Opadł powyborczy kurz, więc niemal cały internet żyje teraz spektakularnym atakiem Ukraińców na rosyjskie lotniska. Bez obaw, nie zamierzam opisywać ponownie szczegółów tej operacji ani oceniać jej militarnych aspektów – to zrobił już na rp.pl Andrzej Łomanowski. Spróbuję za to wyjaśnić, dlaczego – gdy Polska była jeszcze pogrążona w wyborczej wrzawie – ja nieźle się ubawiłem, czytając o tym ataku.

Pomysł ukraińskiego ataku dronami na lotniska zaczerpnięty został z rosyjskich filmików propagandowych?
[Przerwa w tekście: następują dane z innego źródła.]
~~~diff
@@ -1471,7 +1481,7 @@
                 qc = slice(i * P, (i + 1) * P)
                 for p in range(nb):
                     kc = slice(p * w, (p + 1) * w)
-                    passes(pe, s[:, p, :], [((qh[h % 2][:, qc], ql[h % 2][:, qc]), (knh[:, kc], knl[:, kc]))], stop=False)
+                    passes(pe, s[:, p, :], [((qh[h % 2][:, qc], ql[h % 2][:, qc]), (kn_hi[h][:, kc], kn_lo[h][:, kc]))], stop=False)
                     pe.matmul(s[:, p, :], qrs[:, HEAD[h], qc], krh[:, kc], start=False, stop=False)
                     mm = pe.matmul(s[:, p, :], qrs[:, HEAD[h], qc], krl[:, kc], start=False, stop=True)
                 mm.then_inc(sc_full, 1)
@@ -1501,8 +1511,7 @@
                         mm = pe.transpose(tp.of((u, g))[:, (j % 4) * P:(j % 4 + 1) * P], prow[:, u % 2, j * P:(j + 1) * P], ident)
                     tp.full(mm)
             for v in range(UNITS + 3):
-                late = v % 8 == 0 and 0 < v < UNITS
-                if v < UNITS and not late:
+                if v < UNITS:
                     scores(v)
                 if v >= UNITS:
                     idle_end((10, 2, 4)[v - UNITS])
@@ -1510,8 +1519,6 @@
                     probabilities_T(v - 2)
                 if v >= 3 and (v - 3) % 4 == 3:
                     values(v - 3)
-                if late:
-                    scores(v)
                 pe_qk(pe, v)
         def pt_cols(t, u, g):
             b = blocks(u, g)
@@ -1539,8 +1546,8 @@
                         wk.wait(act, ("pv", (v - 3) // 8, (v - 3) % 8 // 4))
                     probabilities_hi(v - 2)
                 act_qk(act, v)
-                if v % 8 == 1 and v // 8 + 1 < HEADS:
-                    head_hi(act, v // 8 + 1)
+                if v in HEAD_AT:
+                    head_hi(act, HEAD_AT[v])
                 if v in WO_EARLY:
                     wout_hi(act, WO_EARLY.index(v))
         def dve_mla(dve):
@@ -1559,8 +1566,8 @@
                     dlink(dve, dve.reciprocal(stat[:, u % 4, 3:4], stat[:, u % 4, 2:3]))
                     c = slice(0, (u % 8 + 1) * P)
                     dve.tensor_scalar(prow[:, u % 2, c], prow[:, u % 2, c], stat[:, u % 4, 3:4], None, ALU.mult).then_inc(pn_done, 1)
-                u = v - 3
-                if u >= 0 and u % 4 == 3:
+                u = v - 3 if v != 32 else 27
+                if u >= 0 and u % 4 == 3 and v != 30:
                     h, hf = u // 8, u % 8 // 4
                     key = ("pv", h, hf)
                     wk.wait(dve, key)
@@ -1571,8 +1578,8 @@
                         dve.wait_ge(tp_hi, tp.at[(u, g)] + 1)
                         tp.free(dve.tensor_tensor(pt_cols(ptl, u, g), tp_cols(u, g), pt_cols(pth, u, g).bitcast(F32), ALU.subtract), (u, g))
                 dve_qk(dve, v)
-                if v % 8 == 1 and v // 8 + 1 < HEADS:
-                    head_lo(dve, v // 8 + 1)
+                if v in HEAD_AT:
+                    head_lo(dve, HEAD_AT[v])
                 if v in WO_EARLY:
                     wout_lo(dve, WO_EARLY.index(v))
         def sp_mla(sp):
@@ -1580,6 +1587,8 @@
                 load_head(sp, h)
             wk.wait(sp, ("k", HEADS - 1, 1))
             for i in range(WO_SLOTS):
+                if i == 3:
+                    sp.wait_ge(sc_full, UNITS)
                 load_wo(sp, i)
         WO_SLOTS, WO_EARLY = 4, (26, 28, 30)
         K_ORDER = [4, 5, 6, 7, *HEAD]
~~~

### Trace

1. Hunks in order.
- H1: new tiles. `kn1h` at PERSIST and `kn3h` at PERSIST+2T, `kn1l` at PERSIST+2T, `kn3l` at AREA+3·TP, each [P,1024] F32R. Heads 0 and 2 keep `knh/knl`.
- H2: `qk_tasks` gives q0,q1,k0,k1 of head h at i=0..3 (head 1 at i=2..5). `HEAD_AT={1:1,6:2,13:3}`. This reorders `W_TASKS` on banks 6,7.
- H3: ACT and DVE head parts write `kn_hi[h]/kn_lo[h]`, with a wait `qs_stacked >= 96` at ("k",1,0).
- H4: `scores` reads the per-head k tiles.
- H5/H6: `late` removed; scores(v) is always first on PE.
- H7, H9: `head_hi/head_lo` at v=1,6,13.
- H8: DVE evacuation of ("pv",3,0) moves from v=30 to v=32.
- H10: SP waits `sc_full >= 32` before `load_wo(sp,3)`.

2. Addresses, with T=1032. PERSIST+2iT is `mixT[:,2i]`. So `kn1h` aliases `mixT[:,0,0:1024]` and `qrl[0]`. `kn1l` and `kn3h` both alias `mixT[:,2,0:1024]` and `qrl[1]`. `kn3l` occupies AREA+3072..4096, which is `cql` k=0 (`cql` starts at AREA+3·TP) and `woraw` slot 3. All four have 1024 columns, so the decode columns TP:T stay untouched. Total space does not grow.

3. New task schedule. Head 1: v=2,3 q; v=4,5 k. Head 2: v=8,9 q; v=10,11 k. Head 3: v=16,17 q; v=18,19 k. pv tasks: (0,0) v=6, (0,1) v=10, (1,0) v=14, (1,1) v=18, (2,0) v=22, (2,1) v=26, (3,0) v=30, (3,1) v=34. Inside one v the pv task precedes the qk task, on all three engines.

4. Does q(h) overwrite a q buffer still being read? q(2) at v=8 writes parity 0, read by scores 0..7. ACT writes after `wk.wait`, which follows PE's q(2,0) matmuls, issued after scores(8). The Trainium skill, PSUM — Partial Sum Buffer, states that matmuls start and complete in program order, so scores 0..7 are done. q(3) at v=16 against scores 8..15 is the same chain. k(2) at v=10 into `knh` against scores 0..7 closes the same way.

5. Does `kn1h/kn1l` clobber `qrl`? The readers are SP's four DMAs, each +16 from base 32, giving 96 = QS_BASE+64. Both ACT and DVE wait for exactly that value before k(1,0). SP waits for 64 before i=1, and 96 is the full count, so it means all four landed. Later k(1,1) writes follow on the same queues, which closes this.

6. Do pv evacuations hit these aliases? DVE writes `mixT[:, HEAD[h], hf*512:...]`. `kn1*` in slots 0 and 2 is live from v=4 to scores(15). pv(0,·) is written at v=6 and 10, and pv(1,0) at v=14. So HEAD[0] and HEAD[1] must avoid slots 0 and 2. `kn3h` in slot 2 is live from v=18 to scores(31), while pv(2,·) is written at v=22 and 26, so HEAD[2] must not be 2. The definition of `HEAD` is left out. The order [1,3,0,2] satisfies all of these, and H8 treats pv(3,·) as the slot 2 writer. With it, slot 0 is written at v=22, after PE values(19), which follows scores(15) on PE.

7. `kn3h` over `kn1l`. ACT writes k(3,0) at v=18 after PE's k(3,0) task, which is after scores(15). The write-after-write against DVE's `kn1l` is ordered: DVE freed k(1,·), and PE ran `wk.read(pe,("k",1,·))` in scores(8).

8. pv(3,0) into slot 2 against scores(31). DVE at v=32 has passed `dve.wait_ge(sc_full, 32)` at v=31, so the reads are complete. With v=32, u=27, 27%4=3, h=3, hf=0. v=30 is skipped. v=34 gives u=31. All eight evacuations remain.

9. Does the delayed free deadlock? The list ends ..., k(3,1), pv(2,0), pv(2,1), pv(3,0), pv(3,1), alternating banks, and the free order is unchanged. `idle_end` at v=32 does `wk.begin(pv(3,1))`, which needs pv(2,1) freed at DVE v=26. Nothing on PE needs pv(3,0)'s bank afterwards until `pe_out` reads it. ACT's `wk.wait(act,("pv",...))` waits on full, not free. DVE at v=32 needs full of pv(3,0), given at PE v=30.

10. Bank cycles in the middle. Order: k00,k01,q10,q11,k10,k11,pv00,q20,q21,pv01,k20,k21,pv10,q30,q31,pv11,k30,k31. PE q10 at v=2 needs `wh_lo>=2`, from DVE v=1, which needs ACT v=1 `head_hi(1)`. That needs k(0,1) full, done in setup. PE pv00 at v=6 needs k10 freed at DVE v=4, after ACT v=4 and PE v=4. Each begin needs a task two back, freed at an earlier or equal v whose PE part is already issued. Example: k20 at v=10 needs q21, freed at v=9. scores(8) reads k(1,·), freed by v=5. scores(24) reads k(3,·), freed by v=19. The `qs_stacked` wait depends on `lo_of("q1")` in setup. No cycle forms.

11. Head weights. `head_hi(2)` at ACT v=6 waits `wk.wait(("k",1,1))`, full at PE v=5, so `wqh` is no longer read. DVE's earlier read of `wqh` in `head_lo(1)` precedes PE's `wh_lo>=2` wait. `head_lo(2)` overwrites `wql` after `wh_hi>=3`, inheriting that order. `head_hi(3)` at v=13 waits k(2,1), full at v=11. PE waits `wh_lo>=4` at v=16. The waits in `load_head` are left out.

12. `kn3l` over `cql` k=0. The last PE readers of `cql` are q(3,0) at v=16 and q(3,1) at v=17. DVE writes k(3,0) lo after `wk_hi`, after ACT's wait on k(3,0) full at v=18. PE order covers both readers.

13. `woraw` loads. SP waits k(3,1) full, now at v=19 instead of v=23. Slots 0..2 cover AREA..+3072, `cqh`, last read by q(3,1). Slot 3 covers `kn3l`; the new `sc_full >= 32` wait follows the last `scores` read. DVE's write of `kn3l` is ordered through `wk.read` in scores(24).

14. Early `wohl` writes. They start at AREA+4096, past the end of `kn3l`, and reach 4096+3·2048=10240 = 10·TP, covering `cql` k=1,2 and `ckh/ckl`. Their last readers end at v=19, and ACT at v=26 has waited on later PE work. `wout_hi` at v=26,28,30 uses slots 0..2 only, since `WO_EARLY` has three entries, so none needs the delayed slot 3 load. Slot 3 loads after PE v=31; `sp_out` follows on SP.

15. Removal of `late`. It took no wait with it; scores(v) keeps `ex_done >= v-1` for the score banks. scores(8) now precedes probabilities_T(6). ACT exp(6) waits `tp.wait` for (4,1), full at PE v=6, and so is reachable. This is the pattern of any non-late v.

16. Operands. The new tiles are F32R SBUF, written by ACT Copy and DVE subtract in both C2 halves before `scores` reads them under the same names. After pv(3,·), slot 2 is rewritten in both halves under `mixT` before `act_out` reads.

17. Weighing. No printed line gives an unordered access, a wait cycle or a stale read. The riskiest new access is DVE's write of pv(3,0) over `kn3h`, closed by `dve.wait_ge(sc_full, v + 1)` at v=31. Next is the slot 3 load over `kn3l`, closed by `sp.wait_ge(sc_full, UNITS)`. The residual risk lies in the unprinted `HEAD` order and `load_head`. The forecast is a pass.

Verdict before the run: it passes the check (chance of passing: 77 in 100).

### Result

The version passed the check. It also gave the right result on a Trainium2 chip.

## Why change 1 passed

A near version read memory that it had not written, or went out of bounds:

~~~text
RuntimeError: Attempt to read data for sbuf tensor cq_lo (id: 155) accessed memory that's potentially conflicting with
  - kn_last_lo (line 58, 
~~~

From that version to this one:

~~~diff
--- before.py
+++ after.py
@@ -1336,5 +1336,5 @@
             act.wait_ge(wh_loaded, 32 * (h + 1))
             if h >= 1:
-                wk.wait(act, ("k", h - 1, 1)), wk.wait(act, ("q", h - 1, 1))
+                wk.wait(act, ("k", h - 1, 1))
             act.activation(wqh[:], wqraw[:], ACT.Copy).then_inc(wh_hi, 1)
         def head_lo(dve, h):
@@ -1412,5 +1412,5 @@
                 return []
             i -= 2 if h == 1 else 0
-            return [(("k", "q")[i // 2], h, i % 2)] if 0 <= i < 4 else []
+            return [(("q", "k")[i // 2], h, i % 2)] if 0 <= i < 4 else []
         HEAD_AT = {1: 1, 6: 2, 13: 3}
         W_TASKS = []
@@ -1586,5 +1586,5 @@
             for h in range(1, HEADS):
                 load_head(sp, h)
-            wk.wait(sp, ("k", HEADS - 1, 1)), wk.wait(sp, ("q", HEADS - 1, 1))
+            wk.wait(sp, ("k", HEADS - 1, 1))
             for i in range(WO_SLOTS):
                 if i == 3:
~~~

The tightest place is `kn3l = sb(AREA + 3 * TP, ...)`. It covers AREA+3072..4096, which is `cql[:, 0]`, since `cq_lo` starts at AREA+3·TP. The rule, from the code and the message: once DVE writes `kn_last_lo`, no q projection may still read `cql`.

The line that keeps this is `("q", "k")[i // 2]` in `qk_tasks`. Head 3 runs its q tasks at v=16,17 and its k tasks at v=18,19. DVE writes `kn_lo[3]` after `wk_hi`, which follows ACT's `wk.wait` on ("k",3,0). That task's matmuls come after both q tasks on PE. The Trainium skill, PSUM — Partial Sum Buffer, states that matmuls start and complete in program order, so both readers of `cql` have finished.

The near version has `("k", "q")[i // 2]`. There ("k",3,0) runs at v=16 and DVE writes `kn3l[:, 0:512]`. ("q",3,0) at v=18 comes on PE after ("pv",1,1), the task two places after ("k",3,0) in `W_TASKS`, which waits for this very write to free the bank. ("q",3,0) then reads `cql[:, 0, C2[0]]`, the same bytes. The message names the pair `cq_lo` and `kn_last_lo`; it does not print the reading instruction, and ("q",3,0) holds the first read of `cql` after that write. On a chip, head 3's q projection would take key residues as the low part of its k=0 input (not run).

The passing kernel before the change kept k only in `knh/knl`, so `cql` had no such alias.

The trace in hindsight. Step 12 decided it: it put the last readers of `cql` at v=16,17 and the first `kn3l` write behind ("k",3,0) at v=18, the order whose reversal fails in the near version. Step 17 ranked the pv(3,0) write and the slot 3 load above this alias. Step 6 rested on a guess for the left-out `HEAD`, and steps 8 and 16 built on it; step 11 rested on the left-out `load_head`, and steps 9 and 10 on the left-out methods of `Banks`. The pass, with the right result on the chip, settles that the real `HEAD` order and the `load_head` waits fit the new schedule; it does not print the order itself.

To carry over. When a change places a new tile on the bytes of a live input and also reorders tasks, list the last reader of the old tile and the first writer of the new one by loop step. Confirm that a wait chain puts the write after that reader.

Z mojej perspektywy najzabawniejsze w całej historii nie jest to, że Rosjanie po czterech latach wojny dali się zaskoczyć jak dzieci. Szczególnie że jestem przekonany, że równie zaskoczony byłby także każdy inny kraj, na którym ta metoda zostałaby przetestowana. Zabawniejsze jest pochodzenie samego pomysłu – a wywodzi się on z rosyjskich filmików propagandowych, którymi Kreml (rękami rosyjskich internautów) straszył zachodnie społeczeństwa.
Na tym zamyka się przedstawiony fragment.